I’m hungry. All. The. Time.
Well-meaning friends will say “Great! Eat! You can have anything you want.” But we live in the age of super-information with its blessings and curses and I know too much to just eat anything I want.
I know my mother didn’t worry about half the stuff I worry about today. But, for the most part, she ate vegetables from local farms and gardens, meats from cows/sheep/goats that ate grass and she was never really into sweets (such is the beauty of being born in the “developing” country).
I, on the other hand, am on the lookout for produce sprayed with pesticides, animal cruelty, and sugar content of just about any processed food out there. And I don’t even want to address fish and its mercurial blessings.
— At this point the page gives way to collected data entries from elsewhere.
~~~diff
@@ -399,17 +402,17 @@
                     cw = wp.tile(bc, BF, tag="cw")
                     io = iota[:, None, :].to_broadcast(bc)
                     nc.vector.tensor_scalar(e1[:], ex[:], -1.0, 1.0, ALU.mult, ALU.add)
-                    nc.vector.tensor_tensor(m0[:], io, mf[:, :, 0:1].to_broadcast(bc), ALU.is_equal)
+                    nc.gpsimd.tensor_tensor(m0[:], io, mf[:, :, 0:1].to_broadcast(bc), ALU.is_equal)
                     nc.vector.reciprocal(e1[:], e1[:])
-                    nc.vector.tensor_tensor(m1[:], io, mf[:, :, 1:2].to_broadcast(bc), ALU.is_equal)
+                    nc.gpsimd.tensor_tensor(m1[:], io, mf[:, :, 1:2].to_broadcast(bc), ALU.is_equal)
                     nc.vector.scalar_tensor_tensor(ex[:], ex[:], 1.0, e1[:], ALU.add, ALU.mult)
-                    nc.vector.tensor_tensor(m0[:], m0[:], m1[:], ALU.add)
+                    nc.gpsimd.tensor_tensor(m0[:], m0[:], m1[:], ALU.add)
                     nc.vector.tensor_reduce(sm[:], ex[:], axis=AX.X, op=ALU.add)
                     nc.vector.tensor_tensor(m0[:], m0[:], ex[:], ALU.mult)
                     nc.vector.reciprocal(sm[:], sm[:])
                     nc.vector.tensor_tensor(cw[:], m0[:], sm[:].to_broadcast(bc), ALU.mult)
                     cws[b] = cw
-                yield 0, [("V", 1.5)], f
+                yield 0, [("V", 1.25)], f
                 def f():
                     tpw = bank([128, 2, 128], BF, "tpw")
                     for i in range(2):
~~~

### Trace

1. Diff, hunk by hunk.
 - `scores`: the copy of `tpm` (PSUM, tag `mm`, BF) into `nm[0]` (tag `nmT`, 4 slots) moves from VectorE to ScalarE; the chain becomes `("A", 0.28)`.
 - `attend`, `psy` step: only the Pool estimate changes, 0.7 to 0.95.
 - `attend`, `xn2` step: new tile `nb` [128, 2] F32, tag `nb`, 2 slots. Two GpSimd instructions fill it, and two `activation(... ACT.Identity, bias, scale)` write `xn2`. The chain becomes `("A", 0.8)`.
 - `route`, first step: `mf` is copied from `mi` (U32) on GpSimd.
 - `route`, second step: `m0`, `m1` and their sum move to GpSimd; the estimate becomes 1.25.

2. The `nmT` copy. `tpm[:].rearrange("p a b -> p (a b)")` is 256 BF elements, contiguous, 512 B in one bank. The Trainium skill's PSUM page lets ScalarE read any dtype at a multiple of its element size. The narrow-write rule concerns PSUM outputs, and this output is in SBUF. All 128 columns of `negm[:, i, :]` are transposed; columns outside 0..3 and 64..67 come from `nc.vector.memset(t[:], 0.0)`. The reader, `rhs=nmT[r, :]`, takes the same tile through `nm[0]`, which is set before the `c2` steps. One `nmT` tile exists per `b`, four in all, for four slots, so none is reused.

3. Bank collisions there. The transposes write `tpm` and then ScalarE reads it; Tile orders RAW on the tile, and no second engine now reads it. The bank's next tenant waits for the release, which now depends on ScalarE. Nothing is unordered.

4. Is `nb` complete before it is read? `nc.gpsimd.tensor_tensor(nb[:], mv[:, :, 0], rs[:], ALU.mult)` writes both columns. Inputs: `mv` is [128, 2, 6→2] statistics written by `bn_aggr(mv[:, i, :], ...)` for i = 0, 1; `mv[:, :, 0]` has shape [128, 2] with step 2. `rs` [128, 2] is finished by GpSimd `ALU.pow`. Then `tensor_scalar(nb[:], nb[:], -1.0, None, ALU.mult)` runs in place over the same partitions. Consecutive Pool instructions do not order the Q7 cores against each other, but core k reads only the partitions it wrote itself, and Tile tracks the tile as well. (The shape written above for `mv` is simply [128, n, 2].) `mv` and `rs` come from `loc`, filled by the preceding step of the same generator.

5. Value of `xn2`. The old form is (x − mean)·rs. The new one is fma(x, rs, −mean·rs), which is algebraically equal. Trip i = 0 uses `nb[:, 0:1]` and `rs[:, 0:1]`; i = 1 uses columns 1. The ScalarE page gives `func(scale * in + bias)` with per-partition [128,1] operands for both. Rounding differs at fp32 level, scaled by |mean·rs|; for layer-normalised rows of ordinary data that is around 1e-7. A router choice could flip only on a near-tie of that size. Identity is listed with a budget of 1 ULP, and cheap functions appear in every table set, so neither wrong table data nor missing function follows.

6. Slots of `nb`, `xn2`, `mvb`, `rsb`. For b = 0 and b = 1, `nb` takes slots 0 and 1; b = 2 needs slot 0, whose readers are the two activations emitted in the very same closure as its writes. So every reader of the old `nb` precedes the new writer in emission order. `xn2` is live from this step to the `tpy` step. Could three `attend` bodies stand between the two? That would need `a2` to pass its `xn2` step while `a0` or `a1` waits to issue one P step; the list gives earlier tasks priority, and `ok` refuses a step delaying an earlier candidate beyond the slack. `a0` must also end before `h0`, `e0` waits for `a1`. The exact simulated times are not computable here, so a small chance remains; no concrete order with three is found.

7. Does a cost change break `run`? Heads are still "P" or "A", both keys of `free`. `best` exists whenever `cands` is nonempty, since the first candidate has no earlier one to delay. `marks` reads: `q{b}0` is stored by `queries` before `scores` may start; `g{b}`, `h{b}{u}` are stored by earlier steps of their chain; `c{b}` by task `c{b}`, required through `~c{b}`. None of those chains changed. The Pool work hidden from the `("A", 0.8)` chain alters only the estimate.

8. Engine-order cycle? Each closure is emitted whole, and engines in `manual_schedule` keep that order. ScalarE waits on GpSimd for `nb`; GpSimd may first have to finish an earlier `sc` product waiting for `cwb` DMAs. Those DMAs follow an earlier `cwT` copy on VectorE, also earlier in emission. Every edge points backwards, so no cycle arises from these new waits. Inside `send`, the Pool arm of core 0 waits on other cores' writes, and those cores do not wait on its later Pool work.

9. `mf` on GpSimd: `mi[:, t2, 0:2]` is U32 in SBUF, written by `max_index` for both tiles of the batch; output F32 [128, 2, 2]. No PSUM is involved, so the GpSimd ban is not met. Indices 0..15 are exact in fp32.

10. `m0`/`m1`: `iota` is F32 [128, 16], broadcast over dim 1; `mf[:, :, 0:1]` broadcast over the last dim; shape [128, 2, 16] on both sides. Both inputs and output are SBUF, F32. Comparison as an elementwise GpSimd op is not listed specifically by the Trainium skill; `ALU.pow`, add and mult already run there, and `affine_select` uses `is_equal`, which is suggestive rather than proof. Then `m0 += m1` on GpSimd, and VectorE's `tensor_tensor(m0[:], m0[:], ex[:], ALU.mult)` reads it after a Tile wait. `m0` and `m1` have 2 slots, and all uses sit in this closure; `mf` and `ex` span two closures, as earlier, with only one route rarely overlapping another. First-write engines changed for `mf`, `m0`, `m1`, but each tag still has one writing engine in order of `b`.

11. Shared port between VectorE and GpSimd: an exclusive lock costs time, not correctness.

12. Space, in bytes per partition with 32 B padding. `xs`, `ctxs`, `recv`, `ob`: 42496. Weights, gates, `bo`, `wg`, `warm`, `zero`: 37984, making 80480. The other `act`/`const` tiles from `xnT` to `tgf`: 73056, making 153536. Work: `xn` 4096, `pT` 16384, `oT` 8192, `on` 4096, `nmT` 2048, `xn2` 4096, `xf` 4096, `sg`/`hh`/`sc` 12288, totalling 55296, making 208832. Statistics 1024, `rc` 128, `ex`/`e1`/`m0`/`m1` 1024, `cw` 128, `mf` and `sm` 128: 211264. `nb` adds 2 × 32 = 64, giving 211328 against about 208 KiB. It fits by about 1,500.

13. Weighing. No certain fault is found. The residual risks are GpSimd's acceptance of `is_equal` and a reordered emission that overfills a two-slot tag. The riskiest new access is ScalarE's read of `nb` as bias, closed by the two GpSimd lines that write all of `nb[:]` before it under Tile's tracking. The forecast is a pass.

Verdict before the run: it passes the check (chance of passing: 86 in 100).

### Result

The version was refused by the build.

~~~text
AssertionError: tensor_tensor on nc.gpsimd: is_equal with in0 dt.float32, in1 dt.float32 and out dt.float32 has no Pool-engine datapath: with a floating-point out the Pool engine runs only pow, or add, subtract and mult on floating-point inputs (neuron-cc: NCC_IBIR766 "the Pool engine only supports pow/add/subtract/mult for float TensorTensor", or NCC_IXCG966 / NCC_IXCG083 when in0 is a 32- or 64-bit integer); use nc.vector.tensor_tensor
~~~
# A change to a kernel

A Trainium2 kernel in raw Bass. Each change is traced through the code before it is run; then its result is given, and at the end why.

It’s easy for me to get discouraged in this pursuit of real, clean food; from it being hard to find (on, say, interstates) to possible social consequences (if you enjoy perfunctory teasing for being a vegetarian, you’ll love going 100 % organic. I just can’t wait to start breastfeeding…). But, I stand on the shoulders of giants, people who fought and are still fighting with corporations, the government, and cancer so that the rest of us can be picky eaters. So what’s a little ridicule compared to those real battles? So what if I appear as either a snob or a cracked up, over-protective female mammal? I’m safely tucked in the folds of others who know better. And I get positively giddy when driving through Pennsylvania where I am now, I see cows grazing and find random farmers selling their goods. Chris and I will on the lookout for dairy farms selling raw milk, something I thought impossible in this freedom loving United States. Did I say I was giddy?